Internet Goosing the Antithesis

Tuesday, July 03, 2007

Atheism Popularity is Atheist Panic?

I ran across this interesting Associated Press article that attempts to put the recent popularity of books by the No-God Squad (Harris, Dawkins, Dennett, Hitchens, et al) into a context of atheist panic.

Cited in the article is Richard Mouw, the president of Fuller Theological Seminary, who suggests that "it's almost like they all had a meeting and said, 'Let's counterattack.'"

In some ways this characterization is apt- the escalation of terrorism conducted by Muslim extremists directly motivated Sam Harris, and has been used extensively by the rest of the squad to point out the dangers associated with uncritical superstitious thought. But these arguments have been around for as long as atheism- is there any explanation for their new popularity?

According to Christopher Hitchens, "There are a lot of people, in this country in particular, who are fed up with endless lectures by bogus clerics and endless bullying."

But Douglas Wilson, a theological fellow at St. Andrews College, says that the books reflect a "secular panic," in which "nonbelievers are finally realizing that, contrary to what they were taught in college, faith is not dead."

I wonder which college course that was taught in... "Blowing Smoke 101?" Any objective observer of American culture doesn't need Wilson's chuckling reassurance that faith is alive and well. Although Wilson's claim that the continued influence of creationism and religious opposition to stem cell research are a source of dismay to nonbelievers, these are also nothing new.

Christian Smith, a professor of sociology at Notre Dame, offers that "there is this general sense that evangelicals have really gained a lot of power in the United States, and the Bush administration seems to represent that in some significant ways."

But again, evangelicals have been exercising political power in this country for decades- ever since Jerry Falwell's now-defunct Moral Majority first organized.

Richard Mouw suggests that some of the blame for the supposed backlash should be laid at Christians' feet: "We have done a terrible job of presenting our perspective as a plausible worldview that has implications for public life and for education, presenting that in a way that is sensitive to the concerns of people who may disagree. Whatever may be wrong with Christopher Hitchens' attacks on religious leaders, we have certainly already matched it in our attacks."

This is unintentionally insulting - the implication is that if only the Christian message was articulated better, atheists wouldn't have a problem with it. Or interpreted another way, atheists are just too stupid to recognize that Christianity is beneficial unless it's dumbed down enough for us to understand. Save the effort, guys - most of us know more about Christianity than you do. It's not the packaging that turns us off - we've actually tried what's in the box.
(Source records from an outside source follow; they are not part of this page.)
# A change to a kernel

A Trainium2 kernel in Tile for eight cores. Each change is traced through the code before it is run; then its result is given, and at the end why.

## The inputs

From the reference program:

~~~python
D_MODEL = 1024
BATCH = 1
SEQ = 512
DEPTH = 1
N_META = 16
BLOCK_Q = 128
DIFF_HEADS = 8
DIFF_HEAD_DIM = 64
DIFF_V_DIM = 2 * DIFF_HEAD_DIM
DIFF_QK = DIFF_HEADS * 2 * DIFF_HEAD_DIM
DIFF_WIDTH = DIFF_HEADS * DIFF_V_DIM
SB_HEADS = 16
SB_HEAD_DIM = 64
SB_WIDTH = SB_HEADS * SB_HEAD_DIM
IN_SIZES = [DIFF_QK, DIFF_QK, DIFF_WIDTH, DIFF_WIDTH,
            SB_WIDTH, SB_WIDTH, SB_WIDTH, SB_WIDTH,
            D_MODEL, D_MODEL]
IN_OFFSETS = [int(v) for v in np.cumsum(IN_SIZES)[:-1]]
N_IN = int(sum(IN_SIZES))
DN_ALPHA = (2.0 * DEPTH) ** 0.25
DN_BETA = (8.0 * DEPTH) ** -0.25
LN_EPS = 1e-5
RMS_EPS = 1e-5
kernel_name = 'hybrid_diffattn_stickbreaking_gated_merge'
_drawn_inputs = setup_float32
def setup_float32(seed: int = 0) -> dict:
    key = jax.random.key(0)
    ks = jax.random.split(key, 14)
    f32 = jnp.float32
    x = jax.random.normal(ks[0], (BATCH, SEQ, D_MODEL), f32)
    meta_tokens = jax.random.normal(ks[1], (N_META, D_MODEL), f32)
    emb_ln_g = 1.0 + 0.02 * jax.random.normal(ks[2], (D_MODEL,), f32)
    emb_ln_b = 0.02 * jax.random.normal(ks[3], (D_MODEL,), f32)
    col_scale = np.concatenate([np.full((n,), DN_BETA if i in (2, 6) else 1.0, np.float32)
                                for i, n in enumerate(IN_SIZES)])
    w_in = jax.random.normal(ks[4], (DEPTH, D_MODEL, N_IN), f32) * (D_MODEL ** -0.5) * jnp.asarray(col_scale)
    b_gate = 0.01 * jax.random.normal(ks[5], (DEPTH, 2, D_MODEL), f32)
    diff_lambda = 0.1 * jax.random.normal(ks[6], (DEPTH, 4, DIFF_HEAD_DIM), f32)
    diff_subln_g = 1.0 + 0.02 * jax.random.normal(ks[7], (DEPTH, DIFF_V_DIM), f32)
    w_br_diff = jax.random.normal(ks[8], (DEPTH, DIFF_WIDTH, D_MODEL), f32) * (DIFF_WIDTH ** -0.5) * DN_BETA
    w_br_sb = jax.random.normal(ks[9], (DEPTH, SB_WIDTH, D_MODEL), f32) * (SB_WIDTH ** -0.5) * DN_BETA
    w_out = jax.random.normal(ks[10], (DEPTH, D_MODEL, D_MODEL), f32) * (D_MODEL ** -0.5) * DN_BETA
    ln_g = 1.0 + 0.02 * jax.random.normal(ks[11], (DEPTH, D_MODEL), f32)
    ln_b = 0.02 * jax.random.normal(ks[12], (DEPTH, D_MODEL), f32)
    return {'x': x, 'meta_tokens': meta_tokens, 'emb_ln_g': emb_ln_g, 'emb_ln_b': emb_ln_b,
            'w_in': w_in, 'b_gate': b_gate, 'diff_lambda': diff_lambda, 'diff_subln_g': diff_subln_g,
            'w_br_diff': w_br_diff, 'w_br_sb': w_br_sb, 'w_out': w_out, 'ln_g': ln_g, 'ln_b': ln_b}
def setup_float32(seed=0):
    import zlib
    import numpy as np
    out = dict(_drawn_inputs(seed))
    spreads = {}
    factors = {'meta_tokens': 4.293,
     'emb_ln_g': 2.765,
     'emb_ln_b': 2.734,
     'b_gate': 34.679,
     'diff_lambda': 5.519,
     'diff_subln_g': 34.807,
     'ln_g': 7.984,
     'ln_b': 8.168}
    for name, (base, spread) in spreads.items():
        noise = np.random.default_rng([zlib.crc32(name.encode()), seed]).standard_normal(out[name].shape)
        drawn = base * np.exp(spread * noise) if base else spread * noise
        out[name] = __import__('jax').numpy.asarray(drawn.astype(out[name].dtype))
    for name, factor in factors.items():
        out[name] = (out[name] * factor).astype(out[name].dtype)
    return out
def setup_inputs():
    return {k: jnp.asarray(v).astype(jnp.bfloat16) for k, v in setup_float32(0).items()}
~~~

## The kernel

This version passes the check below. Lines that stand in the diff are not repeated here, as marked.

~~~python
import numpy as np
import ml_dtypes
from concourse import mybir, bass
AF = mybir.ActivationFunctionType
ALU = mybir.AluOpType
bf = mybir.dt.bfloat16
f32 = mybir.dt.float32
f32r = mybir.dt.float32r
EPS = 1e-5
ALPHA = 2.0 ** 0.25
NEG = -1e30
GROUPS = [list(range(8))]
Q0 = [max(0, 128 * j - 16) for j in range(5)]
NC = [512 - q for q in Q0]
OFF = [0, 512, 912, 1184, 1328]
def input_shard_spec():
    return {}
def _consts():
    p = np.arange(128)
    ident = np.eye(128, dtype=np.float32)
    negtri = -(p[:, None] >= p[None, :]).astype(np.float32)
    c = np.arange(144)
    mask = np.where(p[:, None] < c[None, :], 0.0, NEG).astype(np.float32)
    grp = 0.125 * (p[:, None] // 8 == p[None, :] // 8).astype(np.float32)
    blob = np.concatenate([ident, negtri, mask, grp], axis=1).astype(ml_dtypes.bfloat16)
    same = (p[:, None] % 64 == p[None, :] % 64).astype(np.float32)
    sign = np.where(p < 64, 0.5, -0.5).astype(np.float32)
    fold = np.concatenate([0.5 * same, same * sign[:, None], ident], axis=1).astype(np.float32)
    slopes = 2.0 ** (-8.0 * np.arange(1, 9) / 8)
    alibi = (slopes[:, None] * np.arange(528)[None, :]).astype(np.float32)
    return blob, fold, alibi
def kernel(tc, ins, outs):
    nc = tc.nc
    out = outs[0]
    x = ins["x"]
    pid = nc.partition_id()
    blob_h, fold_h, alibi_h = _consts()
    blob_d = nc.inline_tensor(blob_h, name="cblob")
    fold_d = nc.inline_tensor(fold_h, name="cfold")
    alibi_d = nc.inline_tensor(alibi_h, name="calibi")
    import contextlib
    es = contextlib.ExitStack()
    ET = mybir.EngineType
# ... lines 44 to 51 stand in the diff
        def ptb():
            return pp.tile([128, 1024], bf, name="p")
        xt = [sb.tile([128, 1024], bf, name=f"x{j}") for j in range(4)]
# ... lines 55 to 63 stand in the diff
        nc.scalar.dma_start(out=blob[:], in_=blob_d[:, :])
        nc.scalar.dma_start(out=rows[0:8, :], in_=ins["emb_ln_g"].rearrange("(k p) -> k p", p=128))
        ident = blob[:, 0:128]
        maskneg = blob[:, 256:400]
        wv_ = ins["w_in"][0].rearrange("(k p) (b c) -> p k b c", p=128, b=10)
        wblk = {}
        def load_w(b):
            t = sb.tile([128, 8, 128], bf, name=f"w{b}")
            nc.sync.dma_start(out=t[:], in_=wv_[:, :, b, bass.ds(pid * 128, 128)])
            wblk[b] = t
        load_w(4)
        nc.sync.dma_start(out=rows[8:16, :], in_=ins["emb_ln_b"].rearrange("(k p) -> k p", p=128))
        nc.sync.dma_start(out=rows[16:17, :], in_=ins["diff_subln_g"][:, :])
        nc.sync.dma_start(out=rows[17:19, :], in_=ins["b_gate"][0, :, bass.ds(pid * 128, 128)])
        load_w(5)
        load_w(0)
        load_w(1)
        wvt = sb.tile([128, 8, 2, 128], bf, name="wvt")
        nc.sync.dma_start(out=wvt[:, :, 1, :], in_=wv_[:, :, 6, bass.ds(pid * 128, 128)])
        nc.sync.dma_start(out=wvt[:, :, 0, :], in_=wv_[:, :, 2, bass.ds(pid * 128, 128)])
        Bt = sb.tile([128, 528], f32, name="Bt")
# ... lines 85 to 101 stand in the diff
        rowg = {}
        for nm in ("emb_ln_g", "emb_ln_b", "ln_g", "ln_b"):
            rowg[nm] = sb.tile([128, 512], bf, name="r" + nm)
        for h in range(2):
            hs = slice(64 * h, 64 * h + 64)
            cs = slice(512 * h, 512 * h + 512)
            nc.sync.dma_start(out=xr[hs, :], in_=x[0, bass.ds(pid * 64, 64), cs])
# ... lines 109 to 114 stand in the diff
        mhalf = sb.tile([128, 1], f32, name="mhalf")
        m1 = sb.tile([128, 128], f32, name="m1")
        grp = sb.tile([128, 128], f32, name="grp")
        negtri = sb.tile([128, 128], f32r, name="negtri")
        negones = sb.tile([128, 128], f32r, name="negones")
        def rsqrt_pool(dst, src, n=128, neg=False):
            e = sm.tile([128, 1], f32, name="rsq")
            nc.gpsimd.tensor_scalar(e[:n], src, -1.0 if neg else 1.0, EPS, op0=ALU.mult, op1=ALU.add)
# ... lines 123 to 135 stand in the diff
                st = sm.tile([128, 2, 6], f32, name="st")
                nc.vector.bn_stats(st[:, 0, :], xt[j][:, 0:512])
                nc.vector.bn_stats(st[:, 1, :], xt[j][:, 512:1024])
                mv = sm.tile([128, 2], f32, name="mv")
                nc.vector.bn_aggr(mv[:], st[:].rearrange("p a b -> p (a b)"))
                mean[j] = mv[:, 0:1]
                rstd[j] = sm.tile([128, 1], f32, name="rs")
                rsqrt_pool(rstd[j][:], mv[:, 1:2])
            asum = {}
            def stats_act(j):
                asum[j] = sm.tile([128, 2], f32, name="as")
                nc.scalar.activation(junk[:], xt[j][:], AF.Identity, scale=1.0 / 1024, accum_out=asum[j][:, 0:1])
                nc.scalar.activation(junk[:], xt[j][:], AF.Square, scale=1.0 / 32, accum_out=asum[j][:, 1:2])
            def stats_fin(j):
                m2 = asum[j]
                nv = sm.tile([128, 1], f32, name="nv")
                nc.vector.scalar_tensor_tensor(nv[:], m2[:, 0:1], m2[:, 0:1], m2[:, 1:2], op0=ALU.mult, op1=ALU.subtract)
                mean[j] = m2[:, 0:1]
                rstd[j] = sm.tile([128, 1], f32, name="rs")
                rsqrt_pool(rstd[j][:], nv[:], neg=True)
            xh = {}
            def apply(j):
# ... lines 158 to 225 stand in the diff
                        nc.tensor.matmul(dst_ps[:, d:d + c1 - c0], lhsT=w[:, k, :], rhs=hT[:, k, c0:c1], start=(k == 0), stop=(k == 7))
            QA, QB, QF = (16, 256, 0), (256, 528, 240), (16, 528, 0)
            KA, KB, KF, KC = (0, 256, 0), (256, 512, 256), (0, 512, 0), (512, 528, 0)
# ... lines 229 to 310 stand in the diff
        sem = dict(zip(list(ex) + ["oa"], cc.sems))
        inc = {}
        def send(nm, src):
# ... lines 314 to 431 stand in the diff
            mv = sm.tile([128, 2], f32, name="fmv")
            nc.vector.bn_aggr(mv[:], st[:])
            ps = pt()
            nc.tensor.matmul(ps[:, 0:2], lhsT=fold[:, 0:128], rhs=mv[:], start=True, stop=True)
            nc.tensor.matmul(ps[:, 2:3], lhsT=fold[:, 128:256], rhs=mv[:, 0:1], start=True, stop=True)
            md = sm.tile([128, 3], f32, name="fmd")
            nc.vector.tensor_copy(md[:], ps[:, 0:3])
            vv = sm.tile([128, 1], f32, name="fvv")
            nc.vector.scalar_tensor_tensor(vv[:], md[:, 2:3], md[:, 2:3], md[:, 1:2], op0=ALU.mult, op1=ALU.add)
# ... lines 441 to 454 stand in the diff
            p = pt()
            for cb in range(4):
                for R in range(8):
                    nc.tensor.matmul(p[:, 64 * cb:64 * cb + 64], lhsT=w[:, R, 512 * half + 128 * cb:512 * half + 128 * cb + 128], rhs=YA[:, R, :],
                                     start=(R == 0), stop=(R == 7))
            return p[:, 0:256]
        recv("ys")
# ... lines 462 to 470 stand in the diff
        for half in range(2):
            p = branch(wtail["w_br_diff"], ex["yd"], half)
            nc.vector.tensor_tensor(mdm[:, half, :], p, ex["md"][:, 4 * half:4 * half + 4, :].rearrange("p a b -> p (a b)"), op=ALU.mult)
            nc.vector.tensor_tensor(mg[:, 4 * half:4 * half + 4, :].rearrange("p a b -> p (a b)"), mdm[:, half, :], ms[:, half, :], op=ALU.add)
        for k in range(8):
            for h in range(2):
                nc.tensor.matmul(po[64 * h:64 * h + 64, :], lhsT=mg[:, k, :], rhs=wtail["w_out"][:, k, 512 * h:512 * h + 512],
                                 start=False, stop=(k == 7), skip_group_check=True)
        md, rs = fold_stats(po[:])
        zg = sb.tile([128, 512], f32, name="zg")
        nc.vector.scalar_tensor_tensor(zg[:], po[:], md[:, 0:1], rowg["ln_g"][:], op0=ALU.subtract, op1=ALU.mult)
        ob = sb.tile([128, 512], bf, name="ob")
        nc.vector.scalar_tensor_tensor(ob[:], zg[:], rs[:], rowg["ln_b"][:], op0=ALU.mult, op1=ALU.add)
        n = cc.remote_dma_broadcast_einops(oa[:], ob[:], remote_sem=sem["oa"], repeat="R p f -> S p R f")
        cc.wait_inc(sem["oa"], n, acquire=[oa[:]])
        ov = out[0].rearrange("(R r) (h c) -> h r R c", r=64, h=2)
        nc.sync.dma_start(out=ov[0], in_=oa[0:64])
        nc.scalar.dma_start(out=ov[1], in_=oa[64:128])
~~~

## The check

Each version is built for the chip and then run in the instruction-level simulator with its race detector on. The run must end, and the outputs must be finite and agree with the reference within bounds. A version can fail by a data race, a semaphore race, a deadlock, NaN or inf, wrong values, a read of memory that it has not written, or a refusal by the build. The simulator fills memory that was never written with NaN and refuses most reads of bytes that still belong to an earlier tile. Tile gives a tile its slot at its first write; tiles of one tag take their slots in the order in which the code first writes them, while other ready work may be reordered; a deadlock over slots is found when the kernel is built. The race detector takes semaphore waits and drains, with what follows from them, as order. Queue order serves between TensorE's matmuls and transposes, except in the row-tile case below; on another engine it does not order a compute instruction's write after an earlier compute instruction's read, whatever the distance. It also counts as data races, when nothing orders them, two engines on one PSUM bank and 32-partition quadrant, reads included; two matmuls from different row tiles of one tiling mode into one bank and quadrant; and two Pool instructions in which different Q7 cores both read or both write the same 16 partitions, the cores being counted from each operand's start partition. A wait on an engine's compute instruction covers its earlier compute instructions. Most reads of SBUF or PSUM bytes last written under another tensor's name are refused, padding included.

So, apparently, the best Christians can offer for the growing popularity of atheism is 1) misplaced fear of terrorism, 2) the discovery of religious influence in politics, 3) atheists have misunderstood the Christian message. Ironically, a reasonable explanation can be found at the end of the article, with the observation that interest in religiously-themed books has been growing over the past 15 years, and thus atheism-themed books are bound to enjoy some increased attention as well. To that, I would add that the waning influence of religious institutions in this country has resulted in a large number of people who are either sympathetic to atheism, or disenchanted enough with religion to find such books a worthwhile read.

Rather than being prompted by a "secular panic," I would argue that these herald the beginning of a religious panic, as evidenced by the reactionary publications of Douglas Wilson's "Letter From a Christian Citizen" and Alister McGrath's "The Dawkins Delusion?"

Post a Comment


At 7/04/2007 6:36 PM, Blogger John declaimed...

I don't think it is the case that Mouw is saying that were our worldview articulated better then we wouldn't be seeing these attacks. What I think he is saying, and something I have been saying recently, is that these attacks are well deserved and long overdue.

Personally, I think we as Christians have said and done some seriously stupid things. I'll be honest here: I hate the 'religious right' idea; I hate the unjustified republicanism; I hate the fear of gays and atheists and scientists; I hate the teaching of creationism as science in private Christian schools; and I hate the peddling of stupid ideas that we subject what we think is Christ to in the public square.

This is what I think he means in a lot of ways. Am I any better? Probably not. But I don't go around saying the Tsunamis were God's wrath or that atheists have no reason to be moral. I'm glad we're getting some backlash. I hope it will lead to more humility and less desire to see America as some giant church to legislate with.

There's a rant for you. And again, I still can't distance myself from my brothers and sisters, no matter how dumb some of the things they can say are.